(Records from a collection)

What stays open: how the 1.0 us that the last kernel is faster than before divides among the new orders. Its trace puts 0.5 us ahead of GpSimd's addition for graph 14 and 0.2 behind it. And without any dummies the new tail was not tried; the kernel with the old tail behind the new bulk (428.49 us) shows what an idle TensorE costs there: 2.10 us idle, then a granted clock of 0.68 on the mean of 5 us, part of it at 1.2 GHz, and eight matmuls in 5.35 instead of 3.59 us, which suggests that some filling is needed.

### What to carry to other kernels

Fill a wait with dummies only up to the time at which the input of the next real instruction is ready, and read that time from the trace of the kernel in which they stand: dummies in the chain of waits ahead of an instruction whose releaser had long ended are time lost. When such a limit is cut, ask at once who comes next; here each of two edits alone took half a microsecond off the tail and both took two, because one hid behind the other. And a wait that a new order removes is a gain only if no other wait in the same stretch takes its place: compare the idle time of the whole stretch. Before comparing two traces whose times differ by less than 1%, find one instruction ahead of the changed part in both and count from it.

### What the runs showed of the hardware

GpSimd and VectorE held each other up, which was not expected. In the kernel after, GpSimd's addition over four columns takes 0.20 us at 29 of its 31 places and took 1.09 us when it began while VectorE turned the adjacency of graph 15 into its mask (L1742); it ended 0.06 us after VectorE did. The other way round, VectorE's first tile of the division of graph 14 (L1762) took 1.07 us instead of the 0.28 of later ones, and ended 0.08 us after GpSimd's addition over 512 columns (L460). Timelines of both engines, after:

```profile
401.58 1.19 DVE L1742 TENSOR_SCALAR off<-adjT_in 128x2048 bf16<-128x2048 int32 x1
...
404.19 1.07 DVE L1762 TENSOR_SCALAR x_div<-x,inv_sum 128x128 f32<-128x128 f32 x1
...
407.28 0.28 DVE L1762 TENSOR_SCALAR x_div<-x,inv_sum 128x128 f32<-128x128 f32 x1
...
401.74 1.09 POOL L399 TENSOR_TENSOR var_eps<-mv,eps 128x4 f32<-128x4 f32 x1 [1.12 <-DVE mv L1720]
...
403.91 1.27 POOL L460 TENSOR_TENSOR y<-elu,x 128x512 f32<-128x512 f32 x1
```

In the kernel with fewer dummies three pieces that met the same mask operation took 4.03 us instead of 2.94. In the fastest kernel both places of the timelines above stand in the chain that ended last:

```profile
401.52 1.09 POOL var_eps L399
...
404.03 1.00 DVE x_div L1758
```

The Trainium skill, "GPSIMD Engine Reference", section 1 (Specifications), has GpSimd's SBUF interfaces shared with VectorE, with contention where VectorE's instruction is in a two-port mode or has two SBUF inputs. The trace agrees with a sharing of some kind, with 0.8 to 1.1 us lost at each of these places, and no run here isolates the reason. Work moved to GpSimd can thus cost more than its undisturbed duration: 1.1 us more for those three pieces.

==

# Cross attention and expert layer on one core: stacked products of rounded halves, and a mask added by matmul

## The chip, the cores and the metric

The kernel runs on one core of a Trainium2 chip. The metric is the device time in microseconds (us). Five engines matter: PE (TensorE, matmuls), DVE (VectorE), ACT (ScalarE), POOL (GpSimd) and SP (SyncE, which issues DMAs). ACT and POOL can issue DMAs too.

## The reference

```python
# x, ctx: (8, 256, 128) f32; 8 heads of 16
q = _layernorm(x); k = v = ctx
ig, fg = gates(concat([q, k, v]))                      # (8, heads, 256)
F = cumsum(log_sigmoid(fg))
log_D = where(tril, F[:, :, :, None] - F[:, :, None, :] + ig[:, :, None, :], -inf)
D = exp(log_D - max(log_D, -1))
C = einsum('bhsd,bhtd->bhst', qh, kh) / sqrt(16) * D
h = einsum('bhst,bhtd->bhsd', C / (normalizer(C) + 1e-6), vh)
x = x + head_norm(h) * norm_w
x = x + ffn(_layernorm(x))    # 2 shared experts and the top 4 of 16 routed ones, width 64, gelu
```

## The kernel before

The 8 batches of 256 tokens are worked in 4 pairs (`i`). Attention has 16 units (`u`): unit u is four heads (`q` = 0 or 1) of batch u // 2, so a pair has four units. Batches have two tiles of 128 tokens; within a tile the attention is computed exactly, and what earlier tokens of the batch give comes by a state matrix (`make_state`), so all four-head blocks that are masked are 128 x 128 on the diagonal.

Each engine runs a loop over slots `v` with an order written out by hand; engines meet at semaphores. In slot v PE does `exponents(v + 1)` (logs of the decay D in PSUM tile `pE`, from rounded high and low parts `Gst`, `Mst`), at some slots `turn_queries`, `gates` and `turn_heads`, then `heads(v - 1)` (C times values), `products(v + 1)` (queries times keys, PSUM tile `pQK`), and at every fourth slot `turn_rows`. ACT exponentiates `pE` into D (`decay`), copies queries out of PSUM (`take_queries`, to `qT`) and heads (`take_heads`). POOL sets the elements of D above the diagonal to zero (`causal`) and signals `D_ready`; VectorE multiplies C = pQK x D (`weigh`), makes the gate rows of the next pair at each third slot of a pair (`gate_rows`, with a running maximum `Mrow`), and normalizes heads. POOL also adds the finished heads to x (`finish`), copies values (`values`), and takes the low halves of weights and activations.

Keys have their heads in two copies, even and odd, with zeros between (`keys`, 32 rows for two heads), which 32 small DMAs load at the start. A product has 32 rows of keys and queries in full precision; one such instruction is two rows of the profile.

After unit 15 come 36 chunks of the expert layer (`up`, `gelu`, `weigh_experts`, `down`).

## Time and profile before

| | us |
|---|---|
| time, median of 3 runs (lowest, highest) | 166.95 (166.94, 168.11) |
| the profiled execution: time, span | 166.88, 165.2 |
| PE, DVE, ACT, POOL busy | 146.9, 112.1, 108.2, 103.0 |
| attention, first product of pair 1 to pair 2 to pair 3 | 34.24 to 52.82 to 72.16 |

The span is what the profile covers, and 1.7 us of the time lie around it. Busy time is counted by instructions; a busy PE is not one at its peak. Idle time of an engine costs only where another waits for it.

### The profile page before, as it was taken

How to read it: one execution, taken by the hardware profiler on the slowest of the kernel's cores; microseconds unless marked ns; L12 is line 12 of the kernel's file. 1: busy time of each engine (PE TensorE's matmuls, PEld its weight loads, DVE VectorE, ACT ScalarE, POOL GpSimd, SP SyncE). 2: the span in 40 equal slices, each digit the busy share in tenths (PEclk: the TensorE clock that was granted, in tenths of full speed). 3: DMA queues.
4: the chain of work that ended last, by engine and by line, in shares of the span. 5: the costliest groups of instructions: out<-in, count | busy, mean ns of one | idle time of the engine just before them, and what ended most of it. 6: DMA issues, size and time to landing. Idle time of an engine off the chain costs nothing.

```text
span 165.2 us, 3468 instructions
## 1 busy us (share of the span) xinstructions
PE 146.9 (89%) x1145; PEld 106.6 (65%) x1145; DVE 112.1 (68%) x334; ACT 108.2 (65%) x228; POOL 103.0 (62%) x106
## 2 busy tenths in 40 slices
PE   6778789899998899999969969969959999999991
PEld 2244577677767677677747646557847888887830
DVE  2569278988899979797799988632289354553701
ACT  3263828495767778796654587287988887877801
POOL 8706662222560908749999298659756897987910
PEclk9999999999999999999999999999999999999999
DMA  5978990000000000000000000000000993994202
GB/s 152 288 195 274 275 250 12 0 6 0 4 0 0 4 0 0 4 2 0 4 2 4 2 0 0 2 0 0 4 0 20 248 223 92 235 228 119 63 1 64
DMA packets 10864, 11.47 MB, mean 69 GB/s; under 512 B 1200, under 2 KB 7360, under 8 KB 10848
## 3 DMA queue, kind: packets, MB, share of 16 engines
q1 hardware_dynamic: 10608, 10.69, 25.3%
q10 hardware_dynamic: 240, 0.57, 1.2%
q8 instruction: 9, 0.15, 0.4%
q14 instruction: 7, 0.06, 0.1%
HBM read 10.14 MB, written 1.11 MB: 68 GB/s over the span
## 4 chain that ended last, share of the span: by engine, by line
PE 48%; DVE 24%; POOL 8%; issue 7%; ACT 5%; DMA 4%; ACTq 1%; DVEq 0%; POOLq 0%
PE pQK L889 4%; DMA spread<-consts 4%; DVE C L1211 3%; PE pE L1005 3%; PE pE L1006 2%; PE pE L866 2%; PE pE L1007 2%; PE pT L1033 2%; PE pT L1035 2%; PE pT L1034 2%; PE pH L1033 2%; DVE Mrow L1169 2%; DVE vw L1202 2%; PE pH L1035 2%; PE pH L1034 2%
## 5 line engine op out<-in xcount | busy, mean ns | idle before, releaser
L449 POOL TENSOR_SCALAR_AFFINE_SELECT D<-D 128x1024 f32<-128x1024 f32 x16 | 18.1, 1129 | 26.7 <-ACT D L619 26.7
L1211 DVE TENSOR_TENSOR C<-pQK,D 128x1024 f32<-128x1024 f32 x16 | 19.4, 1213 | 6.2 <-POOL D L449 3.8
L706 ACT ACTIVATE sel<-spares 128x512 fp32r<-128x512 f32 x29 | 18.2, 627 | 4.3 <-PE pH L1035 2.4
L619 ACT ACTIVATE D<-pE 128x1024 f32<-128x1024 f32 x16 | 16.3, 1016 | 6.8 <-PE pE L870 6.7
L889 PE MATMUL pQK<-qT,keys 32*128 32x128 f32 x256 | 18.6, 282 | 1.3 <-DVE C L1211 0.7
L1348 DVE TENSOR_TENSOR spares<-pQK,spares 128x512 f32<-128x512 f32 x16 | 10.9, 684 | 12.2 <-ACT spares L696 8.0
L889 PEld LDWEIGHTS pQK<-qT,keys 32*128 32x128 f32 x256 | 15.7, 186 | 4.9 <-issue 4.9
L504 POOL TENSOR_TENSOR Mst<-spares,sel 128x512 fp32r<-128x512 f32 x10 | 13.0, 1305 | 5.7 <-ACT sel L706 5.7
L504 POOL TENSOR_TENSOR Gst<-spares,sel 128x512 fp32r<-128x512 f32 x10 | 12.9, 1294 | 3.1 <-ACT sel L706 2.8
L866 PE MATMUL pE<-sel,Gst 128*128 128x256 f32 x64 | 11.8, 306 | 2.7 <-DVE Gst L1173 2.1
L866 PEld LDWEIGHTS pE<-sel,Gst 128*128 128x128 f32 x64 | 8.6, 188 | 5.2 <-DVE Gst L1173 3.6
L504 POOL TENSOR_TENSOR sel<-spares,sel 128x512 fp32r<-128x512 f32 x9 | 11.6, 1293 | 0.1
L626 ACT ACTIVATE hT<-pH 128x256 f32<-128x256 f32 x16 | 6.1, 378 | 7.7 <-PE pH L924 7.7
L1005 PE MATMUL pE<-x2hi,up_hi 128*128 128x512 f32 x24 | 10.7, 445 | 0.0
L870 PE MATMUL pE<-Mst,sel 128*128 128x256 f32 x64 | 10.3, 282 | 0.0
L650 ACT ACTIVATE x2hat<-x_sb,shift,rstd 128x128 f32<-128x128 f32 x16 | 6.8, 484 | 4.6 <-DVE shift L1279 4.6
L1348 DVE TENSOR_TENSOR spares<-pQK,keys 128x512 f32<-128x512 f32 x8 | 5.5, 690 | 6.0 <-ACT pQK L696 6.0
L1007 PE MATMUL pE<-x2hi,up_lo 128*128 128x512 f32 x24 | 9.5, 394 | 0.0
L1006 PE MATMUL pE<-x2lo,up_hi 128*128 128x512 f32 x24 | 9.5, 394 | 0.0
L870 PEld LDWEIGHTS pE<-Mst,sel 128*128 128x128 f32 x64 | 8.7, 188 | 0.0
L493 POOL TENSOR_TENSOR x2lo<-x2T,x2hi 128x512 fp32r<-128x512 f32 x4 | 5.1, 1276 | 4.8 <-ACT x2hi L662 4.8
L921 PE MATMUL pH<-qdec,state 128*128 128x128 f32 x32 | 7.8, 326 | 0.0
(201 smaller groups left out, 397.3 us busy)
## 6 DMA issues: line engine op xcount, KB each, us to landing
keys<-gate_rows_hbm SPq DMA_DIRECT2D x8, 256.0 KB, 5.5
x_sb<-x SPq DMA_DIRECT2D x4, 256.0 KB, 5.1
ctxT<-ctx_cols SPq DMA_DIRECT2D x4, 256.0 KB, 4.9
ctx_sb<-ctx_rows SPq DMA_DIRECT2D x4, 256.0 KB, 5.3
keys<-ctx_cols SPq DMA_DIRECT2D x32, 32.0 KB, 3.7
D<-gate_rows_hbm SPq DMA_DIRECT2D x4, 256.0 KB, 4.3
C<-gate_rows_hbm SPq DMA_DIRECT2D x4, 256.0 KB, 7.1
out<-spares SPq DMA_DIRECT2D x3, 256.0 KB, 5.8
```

_ASSIGNMENT_: Go through the entries above and copy each line holding the string "landing".

_SOLVED EXERCISE_:
4: the chain of work that ended last, by engine and by line, in shares of the span. 5: the costliest groups of instructions: out<-in, count | busy, mean ns of one | idle time of the engine just before them, and what ended most of it. 6: DMA issues, size and time to landing. Idle time of an engine off the chain costs nothing.
## 6 DMA issues: line engine op xcount, KB each, us to landing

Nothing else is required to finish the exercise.